Nicht allzu lange vor dem Besuch im Frühjahr 2018 lieferten diverse Urbexer sehr schöne Bilder aus einem gut erhaltenen Ambulanz-Bereich des Werkes. Dann kamen jedoch die Vandalen, es fanden besucherstarke Rave-Parties statt, die von der Polizei aufgelöst wurden und am Ende bot sich dann das Bild, welches ich dort vor fand. Zerstörung allerorten, Frust meinerseits und irgendwann fand ich dann sogar den Löwenzahn auf den Grünflächen interessanter als die zerstörten Innenräume. So kann es gehen, wenn man zu spät kommt. Es bleibt dann nur noch etwas aus der jüngeren Geschichte zu berichten.
Der Konzern SGL Carbon steckt seit einigen Jahren in der Krise und wehrt sich gegen das schwindene Geschäft mit Werksschließungen. Davon betroffen war auch das belgische Werk in Engis. Dort wurden Graphitelektroden hergestellt, die für das Stahl-Recycling in Elektrostahlwerken eingesetzt werden. Mit der Krise der Stahlindustrie und einher gehender Schließung der Standorte war auch die Zulieferindustrie betroffen. Im Januar 1999 mussten die Arbeiter am Standort Engis nach ständig sinkenden Verkaufspreisen und abnehmender Produktionskapazität erfahren, dass 130 von 154 ihren Arbeitsplatz verlieren werden. Der Konzern gab den Plan bekannt, die Produktion an einen spanischen Standort zu verlagern, dessen Lohnnebenkosten und Abgaben um 43% niedriger lagen. Lediglich etwa zwei Dutzend Mitarbeiter sollten noch eine Recycling-Werkstatt fortführen.
Anfang 2014 rückte der Standort wieder in die Schlagzeilen der Presse. Aber dieses Mal ging es um Mord. Was war geschehen?

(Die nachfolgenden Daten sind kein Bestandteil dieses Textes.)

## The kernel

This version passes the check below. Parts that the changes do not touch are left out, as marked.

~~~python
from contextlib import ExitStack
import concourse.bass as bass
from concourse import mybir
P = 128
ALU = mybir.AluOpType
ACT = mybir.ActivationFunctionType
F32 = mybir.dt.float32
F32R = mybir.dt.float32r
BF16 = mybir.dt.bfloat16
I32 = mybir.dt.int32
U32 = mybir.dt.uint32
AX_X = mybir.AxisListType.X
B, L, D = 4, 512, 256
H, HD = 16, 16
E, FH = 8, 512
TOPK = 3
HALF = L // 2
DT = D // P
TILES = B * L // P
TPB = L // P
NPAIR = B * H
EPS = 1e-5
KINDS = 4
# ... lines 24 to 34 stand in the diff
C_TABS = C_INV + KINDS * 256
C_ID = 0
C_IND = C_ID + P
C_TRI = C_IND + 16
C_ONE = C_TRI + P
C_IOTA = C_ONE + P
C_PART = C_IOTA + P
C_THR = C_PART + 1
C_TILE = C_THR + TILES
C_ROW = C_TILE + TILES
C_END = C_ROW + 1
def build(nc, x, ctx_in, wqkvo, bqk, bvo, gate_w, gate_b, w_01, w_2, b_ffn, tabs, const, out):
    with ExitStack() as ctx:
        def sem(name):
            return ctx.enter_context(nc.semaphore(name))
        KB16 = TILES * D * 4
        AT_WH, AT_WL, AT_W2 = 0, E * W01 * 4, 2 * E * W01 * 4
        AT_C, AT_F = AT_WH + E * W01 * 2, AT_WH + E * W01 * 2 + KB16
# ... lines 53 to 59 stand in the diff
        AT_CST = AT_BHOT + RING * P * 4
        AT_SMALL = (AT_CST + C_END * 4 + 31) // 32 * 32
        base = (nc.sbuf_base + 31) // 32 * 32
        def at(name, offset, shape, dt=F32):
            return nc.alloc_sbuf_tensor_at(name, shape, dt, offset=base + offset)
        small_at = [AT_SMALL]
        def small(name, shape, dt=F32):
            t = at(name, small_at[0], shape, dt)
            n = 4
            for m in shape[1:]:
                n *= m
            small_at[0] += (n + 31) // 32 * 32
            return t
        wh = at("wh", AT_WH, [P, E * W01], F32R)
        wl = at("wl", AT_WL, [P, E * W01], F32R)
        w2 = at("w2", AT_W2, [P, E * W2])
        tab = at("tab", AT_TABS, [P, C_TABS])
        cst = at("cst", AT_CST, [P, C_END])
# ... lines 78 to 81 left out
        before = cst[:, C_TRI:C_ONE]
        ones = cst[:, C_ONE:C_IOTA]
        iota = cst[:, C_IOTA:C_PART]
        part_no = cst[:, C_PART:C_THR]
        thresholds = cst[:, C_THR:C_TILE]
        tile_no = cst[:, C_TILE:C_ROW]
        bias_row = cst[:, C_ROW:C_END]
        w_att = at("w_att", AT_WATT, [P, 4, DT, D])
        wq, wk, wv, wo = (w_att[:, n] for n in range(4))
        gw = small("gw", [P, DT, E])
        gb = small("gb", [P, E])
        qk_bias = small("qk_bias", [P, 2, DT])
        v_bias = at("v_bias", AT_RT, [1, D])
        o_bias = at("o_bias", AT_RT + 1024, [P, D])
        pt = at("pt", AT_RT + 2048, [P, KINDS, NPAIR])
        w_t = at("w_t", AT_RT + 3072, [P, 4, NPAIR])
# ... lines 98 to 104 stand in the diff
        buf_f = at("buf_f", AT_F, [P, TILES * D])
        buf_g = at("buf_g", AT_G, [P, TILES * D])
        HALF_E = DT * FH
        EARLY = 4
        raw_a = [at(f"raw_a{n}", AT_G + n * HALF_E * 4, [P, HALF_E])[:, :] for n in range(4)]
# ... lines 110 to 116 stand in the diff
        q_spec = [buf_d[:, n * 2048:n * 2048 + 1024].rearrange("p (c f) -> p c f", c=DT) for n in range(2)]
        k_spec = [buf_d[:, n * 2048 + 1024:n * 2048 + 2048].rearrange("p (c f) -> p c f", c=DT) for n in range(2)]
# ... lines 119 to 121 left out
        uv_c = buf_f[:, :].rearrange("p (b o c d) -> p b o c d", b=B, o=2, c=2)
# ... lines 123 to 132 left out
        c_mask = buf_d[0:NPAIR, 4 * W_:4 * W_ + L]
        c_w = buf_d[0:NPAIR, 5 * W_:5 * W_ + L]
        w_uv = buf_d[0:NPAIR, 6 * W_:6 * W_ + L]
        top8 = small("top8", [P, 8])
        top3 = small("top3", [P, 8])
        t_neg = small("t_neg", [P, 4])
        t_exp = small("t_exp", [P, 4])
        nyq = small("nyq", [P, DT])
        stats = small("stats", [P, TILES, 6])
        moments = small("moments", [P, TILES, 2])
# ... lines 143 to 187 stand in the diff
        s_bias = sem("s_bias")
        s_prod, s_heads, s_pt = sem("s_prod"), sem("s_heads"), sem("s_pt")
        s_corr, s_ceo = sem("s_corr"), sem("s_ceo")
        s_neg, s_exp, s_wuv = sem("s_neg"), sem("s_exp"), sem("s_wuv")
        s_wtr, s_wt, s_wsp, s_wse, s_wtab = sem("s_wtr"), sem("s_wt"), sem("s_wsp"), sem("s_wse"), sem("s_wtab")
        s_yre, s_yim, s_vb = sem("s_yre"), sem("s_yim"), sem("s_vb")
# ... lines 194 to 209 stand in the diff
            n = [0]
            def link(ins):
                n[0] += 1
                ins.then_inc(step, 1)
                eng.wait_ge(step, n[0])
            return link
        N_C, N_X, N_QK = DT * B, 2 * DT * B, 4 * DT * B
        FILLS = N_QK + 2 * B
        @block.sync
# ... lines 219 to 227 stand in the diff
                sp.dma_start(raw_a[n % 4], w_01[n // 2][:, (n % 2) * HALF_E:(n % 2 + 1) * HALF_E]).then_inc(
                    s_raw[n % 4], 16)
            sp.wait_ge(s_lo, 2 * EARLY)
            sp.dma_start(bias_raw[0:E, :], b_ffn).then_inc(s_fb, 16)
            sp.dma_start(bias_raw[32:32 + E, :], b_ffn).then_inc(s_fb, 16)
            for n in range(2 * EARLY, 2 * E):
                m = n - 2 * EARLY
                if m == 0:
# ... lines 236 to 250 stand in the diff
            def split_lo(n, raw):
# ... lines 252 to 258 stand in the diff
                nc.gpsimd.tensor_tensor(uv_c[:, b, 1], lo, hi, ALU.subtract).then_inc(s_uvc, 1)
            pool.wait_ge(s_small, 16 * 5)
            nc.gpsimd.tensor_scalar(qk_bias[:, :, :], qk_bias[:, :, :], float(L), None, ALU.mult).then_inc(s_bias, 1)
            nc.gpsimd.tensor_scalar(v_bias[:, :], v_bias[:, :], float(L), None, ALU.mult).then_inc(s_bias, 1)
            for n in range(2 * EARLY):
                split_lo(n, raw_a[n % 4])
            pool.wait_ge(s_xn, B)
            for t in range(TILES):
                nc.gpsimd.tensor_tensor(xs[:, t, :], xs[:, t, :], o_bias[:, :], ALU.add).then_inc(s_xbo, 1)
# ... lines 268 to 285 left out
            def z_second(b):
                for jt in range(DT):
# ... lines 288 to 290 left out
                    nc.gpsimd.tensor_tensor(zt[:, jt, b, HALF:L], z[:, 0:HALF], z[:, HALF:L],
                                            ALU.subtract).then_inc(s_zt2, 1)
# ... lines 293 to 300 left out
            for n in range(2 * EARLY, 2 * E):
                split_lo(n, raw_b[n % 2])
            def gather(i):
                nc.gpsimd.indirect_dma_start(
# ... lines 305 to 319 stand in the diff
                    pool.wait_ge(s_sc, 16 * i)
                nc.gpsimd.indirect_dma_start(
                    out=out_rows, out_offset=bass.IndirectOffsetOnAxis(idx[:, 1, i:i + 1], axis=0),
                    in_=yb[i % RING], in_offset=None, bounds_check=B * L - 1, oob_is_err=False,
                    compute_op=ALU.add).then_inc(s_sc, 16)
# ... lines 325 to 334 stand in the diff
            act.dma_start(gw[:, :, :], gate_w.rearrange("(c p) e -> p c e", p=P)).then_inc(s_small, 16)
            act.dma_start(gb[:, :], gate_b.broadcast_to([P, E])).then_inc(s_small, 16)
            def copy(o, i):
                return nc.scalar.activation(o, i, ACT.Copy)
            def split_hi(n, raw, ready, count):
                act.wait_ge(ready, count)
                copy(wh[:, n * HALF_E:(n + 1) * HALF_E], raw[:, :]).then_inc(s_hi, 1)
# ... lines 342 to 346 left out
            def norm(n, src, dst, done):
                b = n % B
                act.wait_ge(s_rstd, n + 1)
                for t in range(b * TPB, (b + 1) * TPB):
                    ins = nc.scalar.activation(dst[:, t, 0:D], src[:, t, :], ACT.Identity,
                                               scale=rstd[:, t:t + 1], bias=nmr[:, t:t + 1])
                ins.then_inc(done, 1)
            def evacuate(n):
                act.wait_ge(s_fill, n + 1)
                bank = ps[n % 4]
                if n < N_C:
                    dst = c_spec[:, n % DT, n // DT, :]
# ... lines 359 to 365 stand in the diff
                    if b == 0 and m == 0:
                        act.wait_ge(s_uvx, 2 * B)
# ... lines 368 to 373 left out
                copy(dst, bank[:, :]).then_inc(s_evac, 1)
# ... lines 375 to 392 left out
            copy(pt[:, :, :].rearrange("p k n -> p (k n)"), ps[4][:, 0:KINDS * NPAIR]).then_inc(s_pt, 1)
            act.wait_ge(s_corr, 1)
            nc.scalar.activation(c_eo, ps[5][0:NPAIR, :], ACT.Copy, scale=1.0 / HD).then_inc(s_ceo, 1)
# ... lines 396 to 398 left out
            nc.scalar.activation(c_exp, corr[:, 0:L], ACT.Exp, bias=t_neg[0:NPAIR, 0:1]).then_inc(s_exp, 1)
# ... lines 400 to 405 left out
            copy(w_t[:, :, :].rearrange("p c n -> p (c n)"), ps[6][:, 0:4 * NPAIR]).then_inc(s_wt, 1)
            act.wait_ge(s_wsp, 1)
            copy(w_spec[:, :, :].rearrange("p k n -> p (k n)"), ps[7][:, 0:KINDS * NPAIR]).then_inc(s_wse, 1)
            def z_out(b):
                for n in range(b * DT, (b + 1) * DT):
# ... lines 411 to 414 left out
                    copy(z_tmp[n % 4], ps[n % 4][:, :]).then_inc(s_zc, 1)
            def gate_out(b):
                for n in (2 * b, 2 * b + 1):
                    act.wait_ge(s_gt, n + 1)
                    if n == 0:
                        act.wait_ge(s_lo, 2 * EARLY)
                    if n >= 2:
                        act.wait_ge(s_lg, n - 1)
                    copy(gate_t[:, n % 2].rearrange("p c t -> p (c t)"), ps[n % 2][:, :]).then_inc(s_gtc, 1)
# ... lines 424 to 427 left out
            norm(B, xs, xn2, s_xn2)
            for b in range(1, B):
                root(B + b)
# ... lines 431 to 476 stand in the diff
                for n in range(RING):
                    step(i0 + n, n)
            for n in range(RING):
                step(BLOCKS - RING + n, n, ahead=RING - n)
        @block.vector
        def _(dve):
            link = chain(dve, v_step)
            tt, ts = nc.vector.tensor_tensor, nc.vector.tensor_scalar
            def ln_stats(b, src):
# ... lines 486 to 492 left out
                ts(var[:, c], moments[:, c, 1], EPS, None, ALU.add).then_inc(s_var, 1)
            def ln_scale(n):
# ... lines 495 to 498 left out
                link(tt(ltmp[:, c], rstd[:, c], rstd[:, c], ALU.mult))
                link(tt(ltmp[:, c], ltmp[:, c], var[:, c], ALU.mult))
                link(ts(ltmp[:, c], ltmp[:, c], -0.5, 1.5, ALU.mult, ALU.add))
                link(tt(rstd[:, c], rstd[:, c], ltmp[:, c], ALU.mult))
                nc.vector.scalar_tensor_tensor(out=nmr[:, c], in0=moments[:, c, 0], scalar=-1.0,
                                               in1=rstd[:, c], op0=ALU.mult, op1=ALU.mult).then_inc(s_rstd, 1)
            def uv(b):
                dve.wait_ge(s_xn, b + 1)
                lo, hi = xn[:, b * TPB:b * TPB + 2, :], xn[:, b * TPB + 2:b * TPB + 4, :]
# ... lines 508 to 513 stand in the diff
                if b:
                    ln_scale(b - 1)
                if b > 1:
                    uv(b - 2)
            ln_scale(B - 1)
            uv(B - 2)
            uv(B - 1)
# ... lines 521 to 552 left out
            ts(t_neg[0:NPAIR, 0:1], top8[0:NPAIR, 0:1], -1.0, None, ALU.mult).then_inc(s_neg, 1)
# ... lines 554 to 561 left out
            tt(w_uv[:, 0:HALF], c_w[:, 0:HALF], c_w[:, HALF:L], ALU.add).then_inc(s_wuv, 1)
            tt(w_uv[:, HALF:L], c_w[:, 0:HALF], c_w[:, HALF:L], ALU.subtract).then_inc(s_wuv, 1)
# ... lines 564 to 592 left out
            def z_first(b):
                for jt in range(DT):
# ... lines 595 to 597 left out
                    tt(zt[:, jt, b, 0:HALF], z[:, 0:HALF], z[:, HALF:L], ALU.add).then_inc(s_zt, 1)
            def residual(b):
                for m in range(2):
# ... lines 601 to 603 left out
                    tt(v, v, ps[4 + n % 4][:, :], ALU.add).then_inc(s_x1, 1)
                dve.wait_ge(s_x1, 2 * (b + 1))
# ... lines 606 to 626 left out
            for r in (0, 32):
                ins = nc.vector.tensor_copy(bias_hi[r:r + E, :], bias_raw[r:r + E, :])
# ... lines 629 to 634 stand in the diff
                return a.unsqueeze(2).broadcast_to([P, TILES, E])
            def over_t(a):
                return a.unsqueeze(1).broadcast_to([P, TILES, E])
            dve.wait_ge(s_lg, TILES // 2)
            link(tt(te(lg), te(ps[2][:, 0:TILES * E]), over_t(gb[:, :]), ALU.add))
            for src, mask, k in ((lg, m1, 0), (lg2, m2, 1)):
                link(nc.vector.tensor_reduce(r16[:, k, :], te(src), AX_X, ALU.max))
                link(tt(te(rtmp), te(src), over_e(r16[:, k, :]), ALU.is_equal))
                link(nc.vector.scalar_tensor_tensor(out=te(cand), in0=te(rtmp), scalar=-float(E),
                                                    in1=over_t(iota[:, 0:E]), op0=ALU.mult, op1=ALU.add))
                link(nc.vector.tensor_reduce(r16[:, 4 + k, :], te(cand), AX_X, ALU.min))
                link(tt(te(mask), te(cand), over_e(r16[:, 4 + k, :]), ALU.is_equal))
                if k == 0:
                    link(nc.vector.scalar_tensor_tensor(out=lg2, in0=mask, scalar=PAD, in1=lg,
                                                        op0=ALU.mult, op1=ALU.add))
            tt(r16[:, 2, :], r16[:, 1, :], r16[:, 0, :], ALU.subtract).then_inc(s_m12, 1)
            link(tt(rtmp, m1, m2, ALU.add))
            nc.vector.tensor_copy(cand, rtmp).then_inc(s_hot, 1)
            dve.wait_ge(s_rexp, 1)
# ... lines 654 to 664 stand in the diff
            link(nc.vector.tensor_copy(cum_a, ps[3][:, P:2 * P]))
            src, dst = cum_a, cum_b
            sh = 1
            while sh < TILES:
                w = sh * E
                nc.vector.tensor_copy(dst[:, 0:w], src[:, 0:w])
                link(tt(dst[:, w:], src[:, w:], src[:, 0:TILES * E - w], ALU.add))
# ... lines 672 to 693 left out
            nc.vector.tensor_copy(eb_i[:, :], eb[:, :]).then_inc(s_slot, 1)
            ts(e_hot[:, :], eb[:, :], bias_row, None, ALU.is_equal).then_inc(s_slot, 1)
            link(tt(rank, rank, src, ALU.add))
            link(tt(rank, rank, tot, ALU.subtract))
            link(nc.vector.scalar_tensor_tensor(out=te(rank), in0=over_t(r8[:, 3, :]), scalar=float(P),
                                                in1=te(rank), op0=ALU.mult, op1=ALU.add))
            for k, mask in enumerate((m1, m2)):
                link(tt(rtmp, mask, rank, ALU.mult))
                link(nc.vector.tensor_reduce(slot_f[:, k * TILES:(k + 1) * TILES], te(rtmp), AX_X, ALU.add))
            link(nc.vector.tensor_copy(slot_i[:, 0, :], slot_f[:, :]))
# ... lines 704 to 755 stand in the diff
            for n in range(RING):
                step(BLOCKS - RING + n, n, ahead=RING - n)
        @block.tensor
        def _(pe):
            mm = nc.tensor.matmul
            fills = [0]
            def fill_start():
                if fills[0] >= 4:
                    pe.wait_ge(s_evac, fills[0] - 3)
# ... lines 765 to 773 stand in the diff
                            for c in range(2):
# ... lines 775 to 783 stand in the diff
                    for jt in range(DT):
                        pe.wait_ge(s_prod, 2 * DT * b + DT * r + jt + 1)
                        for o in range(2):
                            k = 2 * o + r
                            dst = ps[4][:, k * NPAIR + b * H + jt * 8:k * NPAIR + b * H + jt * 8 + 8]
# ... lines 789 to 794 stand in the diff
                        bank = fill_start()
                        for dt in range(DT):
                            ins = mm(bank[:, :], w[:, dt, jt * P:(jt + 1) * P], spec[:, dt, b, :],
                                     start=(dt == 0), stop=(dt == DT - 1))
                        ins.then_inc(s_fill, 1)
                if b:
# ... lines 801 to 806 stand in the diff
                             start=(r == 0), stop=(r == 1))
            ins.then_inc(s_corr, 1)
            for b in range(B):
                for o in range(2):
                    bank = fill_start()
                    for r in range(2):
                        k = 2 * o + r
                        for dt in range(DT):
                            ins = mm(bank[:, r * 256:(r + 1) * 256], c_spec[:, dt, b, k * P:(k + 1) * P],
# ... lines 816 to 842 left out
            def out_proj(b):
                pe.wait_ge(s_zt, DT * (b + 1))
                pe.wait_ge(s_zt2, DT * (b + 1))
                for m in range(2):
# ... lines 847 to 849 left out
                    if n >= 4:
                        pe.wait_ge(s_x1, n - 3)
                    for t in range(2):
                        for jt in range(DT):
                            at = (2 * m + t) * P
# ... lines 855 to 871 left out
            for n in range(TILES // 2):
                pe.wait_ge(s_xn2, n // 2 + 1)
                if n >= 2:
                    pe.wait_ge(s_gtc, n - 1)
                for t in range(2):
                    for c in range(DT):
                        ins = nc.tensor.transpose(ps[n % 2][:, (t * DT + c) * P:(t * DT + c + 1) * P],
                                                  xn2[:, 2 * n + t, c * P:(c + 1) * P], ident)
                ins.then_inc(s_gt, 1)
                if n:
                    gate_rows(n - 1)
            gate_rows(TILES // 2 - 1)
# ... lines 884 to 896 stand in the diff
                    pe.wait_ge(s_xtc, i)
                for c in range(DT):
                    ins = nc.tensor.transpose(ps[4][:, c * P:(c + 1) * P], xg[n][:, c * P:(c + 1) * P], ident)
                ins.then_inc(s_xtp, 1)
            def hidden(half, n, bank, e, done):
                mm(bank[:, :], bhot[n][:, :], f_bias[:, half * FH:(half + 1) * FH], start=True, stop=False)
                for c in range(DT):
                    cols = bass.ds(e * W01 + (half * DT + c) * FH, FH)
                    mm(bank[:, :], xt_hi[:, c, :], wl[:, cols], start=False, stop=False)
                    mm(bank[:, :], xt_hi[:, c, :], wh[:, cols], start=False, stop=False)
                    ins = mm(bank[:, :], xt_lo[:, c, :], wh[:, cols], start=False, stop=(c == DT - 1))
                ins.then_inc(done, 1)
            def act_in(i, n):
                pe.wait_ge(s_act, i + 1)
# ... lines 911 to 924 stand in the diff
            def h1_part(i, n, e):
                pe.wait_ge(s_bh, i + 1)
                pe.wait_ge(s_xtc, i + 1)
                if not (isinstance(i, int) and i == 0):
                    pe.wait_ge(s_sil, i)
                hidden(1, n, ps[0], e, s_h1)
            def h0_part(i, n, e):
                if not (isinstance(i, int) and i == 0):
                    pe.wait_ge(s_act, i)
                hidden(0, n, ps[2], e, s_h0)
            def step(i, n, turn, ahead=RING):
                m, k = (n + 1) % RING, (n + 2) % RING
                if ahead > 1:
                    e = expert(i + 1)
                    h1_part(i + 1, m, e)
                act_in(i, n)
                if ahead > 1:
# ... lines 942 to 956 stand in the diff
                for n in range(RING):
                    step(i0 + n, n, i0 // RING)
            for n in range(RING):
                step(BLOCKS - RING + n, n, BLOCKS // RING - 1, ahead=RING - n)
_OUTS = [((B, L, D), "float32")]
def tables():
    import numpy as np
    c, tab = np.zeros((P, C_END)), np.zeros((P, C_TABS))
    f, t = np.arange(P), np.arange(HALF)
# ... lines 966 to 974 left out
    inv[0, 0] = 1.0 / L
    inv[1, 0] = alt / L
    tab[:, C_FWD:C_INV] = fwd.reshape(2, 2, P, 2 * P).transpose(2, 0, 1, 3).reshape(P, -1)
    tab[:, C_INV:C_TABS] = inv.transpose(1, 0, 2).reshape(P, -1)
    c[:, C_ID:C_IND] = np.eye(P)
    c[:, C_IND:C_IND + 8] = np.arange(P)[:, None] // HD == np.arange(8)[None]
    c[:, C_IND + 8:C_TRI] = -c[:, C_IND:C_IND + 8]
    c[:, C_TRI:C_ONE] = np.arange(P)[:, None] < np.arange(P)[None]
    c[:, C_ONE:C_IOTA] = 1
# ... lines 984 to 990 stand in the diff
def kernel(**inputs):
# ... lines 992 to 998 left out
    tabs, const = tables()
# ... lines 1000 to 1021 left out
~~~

Der Standort war seit Jahren geschlossen, es gingen Umweltgefahren von ihm aus und so wurde eine großangelegte Sanierung beschlossen. Es fand sich eine Investorengruppe um Yves H., die eine Gesellschaftneugründung ("V Konzept Lux") plante und gegen eine 10%-Anzahlung das Firmengelände erwarb. Damit einher ging die Verpflichtung das Gelände zu räumen. Ende 2004 begann man mit den Abbrucharbeiten, die von Yves H. als verantwortlichem Manager betreut wurden. Das Geld, dass man mit dem Verkauf von Altmetall zu erwerben gedachte, sollte in ein neues Projekt fließen. Dabei fiel auf, dass von 5 abtransportierten Aluminium-LKW-Ladungen nur zwei abgerechnet wurden. Offenbar hatte Yves H. in die eigene Tasche gewirtschaftet und die Erlöse der Firma gegenüber unterschlagen. Nachdem der Projektleiter Manuel M. dies erfuhr, ließ er im März 2005 die Baustelle von seinen Sicherheitsleuten absperren. Vier Tage später wurde er vor seinem Haus in der Nähe von Lüttich durch zwei Kopfschüsse getötet.
Erst Anfang 2014 musste sich Yves H. mit drei Komplizen vor Gericht für diese Tat verantworten.